Abstract
Cryo-EM structures of Mas-related G-protein-coupled receptors (MRGPRs) that are involved in the allergic reaction and itch response reveal structural insights into their activation mechanism, and offer the potential to discover new therapeutic agents for pain and hypersensitivity reactions.
Itch sensation, referred to as pruritus in medical terms, is a common physiological response manifested following exposure to environmental factors such as insect bites and skin-related disease conditions, or as a side effect of clinically prescribed medications1. Itch sensation cascade can be triggered by multiple factors such as histamines, cytokines and other peptides, and it involves different types of integral membrane protein such as receptors and ion channels1. A group of Mas-related G-protein-coupled receptor subtype Xs (MRGPRXs) — in particular, MRGPRX2 and MRGPRX4 — have recently emerged as prominent players in mediating the itch response2–4(Fig. 1a). However, the lack of direct structural visualization of these receptors has limited our understanding of their ligand-recognition and -activation mechanisms until recently. Now, in two papers published in Nature, Cao et al.5 and Yang et al.6 present a series of cryogenic electron microscopy (cryo-EM) structures of MRGPRX2 and MRGPRX4 in complex with several different ligands and heterotrimeric G proteins, which illuminate ligand binding, activation mechanism and effector coupling.
Fig. 1. The structure and function of MRGPRX2.
a, Schematic representation of MRGPRX2-mediated mast cell degranulation and itch response. Created using BioRender.com. b, Structural snapshot of cortistatin-14-bound MRGPRX2 in complex with heterotrimeric Gαi proteins determined using cryo-EM. ScFv, single-chain variable fragment. The structural snapshot was designed in ChimeraX using Protein Data Bank ID 7S8M.

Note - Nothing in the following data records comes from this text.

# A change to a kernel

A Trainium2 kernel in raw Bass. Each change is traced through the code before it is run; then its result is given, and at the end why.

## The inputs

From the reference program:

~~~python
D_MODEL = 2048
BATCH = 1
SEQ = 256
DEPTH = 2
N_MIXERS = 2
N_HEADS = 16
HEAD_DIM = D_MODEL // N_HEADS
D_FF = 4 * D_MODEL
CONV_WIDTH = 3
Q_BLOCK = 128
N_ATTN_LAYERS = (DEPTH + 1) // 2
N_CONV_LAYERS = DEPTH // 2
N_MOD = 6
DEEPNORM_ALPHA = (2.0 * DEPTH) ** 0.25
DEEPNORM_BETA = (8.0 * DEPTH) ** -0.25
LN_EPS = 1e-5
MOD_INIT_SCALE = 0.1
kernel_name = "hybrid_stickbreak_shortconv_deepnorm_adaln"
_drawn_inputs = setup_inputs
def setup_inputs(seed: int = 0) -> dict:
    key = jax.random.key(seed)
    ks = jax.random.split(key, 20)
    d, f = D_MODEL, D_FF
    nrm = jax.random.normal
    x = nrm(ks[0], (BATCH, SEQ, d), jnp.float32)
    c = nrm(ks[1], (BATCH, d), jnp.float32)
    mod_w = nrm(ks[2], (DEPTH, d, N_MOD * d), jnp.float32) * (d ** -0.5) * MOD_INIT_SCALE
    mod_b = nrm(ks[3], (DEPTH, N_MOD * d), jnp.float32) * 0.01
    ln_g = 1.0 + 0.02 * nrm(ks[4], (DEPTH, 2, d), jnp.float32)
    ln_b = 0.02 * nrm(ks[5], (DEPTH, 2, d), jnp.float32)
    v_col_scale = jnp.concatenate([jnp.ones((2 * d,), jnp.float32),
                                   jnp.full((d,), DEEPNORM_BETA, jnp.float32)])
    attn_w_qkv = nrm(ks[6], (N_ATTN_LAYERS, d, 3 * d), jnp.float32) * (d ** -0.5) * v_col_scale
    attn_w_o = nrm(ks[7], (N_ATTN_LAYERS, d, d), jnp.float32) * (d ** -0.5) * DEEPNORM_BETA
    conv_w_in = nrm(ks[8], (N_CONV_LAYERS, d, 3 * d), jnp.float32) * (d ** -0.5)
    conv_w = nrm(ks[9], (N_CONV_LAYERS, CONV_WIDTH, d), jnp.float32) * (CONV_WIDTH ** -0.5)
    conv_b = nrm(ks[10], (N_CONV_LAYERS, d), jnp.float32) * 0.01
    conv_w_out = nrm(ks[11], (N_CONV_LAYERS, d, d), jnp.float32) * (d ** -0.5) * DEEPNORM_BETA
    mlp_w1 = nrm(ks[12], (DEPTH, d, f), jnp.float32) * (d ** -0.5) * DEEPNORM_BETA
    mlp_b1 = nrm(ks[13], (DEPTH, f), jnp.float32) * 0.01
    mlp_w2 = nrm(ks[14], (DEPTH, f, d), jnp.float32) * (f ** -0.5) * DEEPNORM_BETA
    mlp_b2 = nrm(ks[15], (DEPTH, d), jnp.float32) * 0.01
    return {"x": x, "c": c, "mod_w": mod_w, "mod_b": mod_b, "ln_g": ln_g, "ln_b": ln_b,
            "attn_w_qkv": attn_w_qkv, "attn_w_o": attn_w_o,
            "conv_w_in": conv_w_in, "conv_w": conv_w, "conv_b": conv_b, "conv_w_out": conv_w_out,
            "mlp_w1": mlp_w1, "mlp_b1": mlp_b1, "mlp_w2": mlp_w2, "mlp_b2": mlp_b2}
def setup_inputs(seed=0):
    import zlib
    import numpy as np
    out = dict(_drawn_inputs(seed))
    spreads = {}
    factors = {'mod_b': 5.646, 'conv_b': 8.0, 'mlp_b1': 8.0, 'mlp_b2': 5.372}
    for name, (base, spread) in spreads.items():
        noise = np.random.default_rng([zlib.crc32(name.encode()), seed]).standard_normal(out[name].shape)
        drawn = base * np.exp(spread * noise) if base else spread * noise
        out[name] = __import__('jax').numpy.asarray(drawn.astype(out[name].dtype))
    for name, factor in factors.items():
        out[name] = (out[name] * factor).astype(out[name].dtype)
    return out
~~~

The complexes of MRGPRX2, with either the Gαi or Gαq heterotrimer, are assembled using standard methodologies that involve recombinant expression and stabilization using a nanobody, and visualized at high resolution by cryo-EM (Fig. 1b). These structures are determined in the presence of different small-molecule agonists that selectively bind to MRGPRX2, or peptide agonists such as neuropeptides cortistatin-14 and substance P, which are also agonists for other G-protein-coupled receptors (GPCRs). An interesting feature in these structures is the shallower binding mode of the agonists where the ligand-binding pocket is mostly solvent exposed, compared to other class-A GPCRs. Moreover, the surface electrostatic potential in the ligand-binding pocket appears to be primarily negatively charged, which rationalizes the binding of polycationic compounds, peptidergic drugs and positively charged endogenous peptides to MRGPRX2, eliciting allergic reactions and the itch response. Another interesting feature observed in MRGPRX2 structures, which is in stark contrast with other class-A GPCRs, is the absence of a disulfide bridge between the extracellular side of transmembrane 3 (TM3) and extracellular loop 2 (ECL2). Instead, a disulfide bridge between the two cysteine residues in TM4 was observed, and its disruption by site-directed mutagenesis negatively impacted agonist-induced Gαq activation.

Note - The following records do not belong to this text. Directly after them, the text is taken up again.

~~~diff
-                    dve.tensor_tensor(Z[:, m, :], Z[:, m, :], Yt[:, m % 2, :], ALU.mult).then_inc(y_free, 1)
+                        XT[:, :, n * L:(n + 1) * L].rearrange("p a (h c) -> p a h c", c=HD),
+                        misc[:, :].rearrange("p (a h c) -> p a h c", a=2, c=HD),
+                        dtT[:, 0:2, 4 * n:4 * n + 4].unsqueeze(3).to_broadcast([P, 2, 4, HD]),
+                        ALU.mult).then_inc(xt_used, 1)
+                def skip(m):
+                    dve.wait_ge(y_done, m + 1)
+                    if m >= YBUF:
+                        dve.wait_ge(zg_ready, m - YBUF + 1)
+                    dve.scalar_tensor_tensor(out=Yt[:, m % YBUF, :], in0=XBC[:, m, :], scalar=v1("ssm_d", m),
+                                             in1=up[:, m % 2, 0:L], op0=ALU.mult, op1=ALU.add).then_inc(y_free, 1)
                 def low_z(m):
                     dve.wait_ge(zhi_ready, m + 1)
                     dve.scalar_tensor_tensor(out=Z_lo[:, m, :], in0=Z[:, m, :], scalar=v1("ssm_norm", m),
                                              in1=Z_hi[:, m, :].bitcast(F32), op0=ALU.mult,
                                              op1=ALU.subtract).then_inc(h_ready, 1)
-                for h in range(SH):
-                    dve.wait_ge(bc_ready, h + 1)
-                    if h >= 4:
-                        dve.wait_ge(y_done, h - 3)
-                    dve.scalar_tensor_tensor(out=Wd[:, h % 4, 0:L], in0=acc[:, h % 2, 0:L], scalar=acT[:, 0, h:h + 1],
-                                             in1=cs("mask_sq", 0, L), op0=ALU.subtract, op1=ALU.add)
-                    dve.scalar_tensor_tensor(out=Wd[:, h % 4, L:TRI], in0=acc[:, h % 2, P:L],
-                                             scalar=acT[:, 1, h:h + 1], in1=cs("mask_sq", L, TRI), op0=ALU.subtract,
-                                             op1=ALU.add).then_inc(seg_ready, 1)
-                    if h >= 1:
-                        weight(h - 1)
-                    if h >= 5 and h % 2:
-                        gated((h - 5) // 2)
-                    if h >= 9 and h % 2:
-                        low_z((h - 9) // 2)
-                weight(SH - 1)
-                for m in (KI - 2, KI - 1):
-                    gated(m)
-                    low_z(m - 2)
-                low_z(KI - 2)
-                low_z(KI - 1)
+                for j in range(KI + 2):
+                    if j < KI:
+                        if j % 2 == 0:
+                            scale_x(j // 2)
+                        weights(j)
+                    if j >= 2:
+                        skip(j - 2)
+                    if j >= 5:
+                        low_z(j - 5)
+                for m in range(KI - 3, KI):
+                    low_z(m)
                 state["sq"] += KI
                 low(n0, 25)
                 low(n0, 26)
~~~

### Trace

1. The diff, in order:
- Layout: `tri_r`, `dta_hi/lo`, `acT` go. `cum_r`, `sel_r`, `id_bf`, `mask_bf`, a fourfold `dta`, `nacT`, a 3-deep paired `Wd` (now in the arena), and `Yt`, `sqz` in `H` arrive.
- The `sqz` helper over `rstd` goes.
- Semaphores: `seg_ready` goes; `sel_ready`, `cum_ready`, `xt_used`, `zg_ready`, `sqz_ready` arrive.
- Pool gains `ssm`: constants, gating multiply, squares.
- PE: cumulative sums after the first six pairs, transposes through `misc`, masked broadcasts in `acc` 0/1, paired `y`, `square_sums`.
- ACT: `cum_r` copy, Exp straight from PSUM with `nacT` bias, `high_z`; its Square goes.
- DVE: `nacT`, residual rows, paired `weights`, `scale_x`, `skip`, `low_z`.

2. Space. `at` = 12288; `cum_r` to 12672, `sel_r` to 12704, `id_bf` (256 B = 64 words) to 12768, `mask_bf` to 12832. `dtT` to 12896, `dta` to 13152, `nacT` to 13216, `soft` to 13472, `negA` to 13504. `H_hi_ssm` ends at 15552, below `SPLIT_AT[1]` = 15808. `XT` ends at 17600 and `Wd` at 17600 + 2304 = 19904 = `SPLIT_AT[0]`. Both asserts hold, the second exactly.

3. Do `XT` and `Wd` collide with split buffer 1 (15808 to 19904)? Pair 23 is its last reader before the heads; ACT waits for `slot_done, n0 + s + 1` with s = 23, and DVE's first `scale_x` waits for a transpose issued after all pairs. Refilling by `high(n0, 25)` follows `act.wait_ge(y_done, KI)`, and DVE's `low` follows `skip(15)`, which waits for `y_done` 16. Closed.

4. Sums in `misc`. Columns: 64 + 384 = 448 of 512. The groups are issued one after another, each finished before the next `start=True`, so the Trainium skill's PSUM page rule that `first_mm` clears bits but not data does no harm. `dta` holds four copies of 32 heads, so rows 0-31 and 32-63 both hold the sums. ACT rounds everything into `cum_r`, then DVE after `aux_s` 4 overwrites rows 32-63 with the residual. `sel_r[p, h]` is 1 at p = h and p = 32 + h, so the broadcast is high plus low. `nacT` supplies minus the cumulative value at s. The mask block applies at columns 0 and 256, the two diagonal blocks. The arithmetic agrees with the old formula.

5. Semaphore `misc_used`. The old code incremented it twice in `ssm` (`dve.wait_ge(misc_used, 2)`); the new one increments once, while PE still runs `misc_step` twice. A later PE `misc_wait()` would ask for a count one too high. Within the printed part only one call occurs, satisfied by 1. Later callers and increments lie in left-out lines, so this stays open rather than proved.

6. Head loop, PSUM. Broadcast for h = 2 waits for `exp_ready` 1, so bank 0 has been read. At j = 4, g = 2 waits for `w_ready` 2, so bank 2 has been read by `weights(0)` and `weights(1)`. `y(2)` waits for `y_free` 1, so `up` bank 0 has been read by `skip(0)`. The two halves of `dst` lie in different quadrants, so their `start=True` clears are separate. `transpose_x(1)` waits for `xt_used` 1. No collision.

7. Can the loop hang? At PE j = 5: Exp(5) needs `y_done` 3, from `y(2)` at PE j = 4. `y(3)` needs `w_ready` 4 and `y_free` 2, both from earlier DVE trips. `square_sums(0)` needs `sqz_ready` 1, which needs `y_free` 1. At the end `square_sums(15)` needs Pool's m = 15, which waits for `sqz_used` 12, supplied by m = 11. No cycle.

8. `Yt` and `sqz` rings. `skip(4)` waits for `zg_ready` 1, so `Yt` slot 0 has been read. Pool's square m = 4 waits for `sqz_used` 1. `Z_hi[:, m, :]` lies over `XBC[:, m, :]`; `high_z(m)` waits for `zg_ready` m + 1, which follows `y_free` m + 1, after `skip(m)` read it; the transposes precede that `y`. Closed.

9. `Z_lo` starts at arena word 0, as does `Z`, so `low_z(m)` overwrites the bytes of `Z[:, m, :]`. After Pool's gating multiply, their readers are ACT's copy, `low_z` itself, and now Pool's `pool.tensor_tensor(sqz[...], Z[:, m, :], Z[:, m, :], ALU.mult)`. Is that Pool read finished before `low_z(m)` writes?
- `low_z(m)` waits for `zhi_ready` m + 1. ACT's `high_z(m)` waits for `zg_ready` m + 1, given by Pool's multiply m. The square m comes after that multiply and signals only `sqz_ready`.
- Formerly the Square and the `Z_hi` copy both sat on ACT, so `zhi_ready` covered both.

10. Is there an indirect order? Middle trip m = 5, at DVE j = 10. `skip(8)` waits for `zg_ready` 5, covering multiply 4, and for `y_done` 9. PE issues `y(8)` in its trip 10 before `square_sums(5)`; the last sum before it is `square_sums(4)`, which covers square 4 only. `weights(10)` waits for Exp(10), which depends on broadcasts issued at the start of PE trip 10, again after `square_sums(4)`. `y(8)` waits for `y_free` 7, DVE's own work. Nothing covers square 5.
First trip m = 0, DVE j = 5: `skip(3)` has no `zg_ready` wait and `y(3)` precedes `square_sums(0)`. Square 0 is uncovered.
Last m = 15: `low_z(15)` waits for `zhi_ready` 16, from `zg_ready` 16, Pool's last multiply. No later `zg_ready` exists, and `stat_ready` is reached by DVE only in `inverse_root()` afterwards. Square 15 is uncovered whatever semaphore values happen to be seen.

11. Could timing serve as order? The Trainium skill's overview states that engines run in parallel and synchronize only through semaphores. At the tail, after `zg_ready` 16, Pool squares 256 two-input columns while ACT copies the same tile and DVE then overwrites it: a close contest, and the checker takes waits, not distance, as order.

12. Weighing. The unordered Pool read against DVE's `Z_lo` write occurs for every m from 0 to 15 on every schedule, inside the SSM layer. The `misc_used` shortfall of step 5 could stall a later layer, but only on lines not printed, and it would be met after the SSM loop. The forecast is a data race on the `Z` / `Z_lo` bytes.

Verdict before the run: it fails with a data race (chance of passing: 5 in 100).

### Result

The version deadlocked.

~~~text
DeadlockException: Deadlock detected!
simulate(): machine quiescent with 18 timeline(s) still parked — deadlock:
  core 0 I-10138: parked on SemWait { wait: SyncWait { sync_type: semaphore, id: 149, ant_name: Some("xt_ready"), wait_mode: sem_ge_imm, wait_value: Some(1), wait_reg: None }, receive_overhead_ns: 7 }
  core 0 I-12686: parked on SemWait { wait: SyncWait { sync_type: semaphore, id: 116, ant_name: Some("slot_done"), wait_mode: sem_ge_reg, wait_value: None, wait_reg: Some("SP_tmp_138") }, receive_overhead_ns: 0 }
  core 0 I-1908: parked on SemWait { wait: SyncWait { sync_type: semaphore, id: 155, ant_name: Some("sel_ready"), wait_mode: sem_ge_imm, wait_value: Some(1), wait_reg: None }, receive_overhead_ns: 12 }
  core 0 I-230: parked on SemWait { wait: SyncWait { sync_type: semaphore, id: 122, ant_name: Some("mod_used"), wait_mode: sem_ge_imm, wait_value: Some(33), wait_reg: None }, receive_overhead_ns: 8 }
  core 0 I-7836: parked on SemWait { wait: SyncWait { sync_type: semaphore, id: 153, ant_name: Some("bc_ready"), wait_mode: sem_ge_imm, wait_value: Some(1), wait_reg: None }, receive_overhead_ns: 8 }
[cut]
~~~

Several of the highly conserved motifs in class-A GPCRs — such as the P–I–F motif involving TM3/5/6; the DRY motif in TM3; a key sodium-binding residue in TM3; and the tryptophan toggle switch in TM6 — are either not present in MRGPRX2, or are present in a modified form2. This leads to significant differences in the active conformation of MRGPRX2, especially with respect to these motifs, compared to other class-A GPCRs. However, the outward movement of TM6, which is a hallmark of GPCR activation and observed in every GPCR–G-protein complex, also remains conserved in MRGPRX2 structures. In addition, the interface with Gαi or Gαq is primarily similar to that observed for other GPCRs. However, some differences are noticeable between Gαi versus Gαq engagement with the receptor, particularly with respect to the proximity of the α5-helix in Gαq to TM6 in the receptor, and the proximity of αN-helix in Gαi to intracellular loop 2 (ICL2) in the receptor.
MRGPRX4, another subtype of MRGPRX, shows a preference for negatively charged bile acids as agonists — rather than cationic agonists that bind to MRGPRX2 — exhibiting an intriguing example of diversity encoded in the ligand-recognition mechanism of these receptors4. As high-affinity agonists for MRGPRX4 were not available to facilitate structural studies, Cao et al.5 first identified a specific agonist, referred to as MS47134, using rationale design and optimization and starting with nateglinide — an anti-diabetic drug that binds to MRGPRX4 with low affinity. Subsequently, the authors determined the structure of MRGPRX4 in complex with the Gαq heterotrimer. Interestingly, the ligand-binding pocket in MRGPRX4 shows a predominantly positive electrostatic potential surface, which is in stark contrast with MRGPRX2, and may explain why MRGPRX4 prefers negatively charged bile acids as endogenous agonists. This is also accompanied by side-chain rearrangement of two negatively charged amino acids in the ligand-binding pocket, which may further prohibit the interaction of cationic agonists, while the interface of Gαq interaction on MRGPRX4 is mostly similar to that of MRGPRX2.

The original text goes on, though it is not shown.